UfukNews. Com, BAUBAU – Dalam rapat koordinasi penataan sistem dasar penanggulangan bencana, bersama Badan Penanggulangan Bencana Daerah (BPBD) Kota Baubau, bersama Pemerintah Provinsi Sulawesi Tenggara (Sultra), yang berlokasi di Nirwana Buton Villa, Kota Baubau, Senin (28/3/2022).
Saat ini, Pemerintah Kota Baubau dan Kabupaten Buton serta Pemerintah Provinsi Sulawesi Tenggara tengah melakukan rapat koordinasi untuk meningkatkan kerjasama, dalam hal ini antisipasi bencana alam.
Saat ditemui (28/3/2022), Bupati Buton La Bakry menyebutkan, dalam mengantisipasi bencana alam, pihaknya membutuhkan kerjasama antara pemerintah daerah dalam hal ini Pemda Kabupaten / Kota, Provinsi serta Pemerintah Pusat.
” Karena berdasarkan potensi bencana alam yang sudah ada dari data kejadian tahun lalu sampai Februari 2022, tentunya kami tidak bisa bergerak tanpa adanya dukungan dari Pemerintah Provinsi Sulawesi Tenggara, terkhusus didalamnya yaitu Gubernur Sulawesi Tenggara dan Pemerintah Pusat, ” terang La Bakry.
Sambungnya, bersama BPBD, tentunya sangat mensupport rencana antisipasi bencana kedepannya. Bukan hanya setahun atau dua tahun, bahkan 40 tahun mendatang, rencana antisipasi bencana akan dilakukan.
” Saat ini, kami tengah melakukan upaya pencegahan, dengan merelokasikan daerah yang rawan bencana terkhusus daerah Pasarwajo dan sekitarnya “, pungkasnya.
Ditempat yang sama, Kepala Pelaksana Badan Penanggulangan Bencana Daerah (BPBD) Kota Baubau, La Ode Muslimin Hibali menjelaskan, pihaknya tengah melakukan upaya penanggulangan bencana di Kecamatan Bungi.

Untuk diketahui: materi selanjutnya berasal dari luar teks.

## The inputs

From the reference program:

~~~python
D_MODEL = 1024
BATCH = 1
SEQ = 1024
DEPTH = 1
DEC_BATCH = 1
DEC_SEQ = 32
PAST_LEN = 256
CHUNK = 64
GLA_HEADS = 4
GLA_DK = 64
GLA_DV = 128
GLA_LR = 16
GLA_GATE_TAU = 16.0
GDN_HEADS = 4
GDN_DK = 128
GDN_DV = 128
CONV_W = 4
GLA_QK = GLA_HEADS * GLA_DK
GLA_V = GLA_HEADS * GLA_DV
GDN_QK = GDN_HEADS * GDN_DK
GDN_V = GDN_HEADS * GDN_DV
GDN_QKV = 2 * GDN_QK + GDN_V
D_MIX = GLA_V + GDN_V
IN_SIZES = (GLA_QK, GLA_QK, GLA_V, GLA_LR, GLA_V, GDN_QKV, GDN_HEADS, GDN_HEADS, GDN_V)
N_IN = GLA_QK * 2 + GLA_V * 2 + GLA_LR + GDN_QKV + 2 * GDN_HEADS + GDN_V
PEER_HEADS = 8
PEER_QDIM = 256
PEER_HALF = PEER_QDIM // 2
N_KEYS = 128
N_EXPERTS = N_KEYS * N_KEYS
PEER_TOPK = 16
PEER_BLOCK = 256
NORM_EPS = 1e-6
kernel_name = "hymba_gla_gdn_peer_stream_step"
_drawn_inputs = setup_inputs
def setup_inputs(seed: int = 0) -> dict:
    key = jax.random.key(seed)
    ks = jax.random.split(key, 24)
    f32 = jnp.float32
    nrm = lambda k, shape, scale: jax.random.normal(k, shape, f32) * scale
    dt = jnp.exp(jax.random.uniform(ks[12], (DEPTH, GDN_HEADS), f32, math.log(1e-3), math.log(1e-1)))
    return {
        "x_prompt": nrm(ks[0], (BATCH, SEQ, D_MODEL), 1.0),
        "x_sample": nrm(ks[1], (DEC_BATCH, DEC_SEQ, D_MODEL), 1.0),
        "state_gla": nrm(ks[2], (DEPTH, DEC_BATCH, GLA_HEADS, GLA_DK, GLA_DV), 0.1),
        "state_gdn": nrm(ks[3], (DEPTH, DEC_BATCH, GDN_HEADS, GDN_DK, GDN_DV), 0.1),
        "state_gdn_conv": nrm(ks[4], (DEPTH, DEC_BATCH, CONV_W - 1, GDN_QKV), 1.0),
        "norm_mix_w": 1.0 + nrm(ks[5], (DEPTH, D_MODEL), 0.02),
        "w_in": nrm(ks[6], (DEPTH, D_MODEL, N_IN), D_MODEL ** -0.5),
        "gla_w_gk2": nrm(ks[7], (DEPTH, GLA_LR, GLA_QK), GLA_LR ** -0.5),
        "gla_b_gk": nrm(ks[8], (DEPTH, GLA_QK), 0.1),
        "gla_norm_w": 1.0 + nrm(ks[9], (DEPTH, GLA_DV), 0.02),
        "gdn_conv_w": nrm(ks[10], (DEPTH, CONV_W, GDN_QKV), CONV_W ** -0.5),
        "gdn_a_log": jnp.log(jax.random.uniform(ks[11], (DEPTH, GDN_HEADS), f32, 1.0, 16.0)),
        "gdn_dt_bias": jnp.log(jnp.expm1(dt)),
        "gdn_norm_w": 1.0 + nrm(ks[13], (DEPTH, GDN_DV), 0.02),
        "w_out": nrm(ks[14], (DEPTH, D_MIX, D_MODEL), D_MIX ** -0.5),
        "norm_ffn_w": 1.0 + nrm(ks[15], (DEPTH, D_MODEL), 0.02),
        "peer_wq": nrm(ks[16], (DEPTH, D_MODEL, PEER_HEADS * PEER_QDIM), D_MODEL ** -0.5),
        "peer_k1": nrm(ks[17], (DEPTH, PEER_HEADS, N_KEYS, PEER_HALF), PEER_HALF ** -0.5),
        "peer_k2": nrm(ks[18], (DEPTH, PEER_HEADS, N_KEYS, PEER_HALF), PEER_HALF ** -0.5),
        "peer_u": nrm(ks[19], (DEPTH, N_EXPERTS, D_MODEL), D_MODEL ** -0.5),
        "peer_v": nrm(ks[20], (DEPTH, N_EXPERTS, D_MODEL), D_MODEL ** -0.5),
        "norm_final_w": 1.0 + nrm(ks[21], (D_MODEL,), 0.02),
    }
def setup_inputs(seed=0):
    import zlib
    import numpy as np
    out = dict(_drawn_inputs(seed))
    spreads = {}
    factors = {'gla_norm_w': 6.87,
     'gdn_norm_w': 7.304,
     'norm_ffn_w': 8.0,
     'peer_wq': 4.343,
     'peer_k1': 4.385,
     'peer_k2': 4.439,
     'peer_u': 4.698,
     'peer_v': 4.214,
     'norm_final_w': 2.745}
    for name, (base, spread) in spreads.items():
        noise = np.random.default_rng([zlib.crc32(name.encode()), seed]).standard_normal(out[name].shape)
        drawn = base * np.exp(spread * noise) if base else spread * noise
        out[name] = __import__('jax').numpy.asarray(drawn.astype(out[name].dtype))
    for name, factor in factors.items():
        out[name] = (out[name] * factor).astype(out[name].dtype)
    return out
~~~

Karena lokasi tersebut, memiliki potensi banjir yang sangat besar dan salah satu lokasinya adalah bendungan.
” Untuk antisipasi nya, daerah yang rawan banjir, akan dibuatkan Taluk hingga sampai satu kilo, ” tandasnya.
Muslimin Hibali menambahkan, pihaknya telah memasukan permintaan kepada Pemerintah Provinsi Sulawesi Tenggara, terkait perlengkapan logistik dan program Sekolah Gunung.
“Jika disetujui dengan pemerintah pusat, akan diadakan pembagian bibit untuk reboisasi atau penghijauan kembali “, tutupnya.